- [PROBLEM TO SOLVE]: The answer should hold nothing but the lines from the one with "The four phases" through the end of the listing below, each exactly as written.

- [RECORDS TO USE]:

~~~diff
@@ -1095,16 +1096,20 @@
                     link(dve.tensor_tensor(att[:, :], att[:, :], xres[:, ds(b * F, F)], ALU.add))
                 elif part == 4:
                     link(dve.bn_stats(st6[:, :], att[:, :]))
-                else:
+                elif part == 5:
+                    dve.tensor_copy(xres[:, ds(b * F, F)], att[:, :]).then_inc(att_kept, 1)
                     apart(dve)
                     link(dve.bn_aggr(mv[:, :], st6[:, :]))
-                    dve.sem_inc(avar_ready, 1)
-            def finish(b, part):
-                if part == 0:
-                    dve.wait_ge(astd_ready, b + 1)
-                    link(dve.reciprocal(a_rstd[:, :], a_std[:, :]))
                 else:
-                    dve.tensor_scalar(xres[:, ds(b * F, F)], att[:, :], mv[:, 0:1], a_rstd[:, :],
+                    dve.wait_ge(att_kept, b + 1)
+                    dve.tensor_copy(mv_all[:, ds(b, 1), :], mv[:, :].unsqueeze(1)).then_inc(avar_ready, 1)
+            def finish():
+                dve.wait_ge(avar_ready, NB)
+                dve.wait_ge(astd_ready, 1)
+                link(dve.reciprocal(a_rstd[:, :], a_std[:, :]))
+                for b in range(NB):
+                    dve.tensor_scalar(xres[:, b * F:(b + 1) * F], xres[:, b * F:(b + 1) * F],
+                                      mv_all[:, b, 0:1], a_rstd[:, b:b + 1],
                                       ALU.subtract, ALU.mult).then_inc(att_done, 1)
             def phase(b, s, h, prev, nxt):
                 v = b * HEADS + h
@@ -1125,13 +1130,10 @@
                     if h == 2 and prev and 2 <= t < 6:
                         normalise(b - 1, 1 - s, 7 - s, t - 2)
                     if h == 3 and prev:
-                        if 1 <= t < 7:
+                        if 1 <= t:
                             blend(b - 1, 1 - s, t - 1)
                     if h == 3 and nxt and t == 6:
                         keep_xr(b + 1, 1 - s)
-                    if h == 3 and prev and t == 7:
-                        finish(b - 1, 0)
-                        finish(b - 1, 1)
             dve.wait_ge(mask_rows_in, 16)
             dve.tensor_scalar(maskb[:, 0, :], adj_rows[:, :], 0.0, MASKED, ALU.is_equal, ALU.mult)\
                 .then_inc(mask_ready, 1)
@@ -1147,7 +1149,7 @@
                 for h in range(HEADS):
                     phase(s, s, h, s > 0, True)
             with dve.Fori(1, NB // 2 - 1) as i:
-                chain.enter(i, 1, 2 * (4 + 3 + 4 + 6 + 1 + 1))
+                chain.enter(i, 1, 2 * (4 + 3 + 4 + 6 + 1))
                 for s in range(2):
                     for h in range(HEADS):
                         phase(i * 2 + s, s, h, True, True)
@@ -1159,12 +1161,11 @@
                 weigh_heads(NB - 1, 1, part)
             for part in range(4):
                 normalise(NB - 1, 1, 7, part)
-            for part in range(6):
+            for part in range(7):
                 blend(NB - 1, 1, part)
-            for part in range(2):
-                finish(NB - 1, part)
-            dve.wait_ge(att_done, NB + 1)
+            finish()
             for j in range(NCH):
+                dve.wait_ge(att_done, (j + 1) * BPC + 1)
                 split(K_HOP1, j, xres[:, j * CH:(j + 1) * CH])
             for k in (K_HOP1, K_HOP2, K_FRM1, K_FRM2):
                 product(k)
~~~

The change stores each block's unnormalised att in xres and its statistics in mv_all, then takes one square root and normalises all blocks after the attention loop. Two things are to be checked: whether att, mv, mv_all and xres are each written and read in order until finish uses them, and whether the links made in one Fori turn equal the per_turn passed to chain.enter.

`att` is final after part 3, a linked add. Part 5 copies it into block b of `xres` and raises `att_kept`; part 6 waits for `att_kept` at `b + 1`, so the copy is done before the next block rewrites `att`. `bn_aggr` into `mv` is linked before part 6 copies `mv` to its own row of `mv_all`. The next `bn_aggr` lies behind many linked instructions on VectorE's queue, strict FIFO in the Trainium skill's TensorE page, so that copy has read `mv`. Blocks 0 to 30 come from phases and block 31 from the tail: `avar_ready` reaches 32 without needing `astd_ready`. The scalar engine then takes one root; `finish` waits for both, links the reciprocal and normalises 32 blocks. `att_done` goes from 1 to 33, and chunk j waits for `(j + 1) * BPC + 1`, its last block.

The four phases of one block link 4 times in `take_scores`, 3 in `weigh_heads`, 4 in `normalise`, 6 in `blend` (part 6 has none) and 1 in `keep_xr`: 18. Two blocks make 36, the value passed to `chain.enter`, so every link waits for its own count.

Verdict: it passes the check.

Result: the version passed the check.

- [SOLUTION TO THIS PROBLEM]:
The four phases of one block link 4 times in `take_scores`, 3 in `weigh_heads`, 4 in `normalise`, 6 in `blend` (part 6 has none) and 1 in `keep_xr`: 18. Two blocks make 36, the value passed to `chain.enter`, so every link waits for its own count.

Verdict: it passes the check.

Result: the version passed the check.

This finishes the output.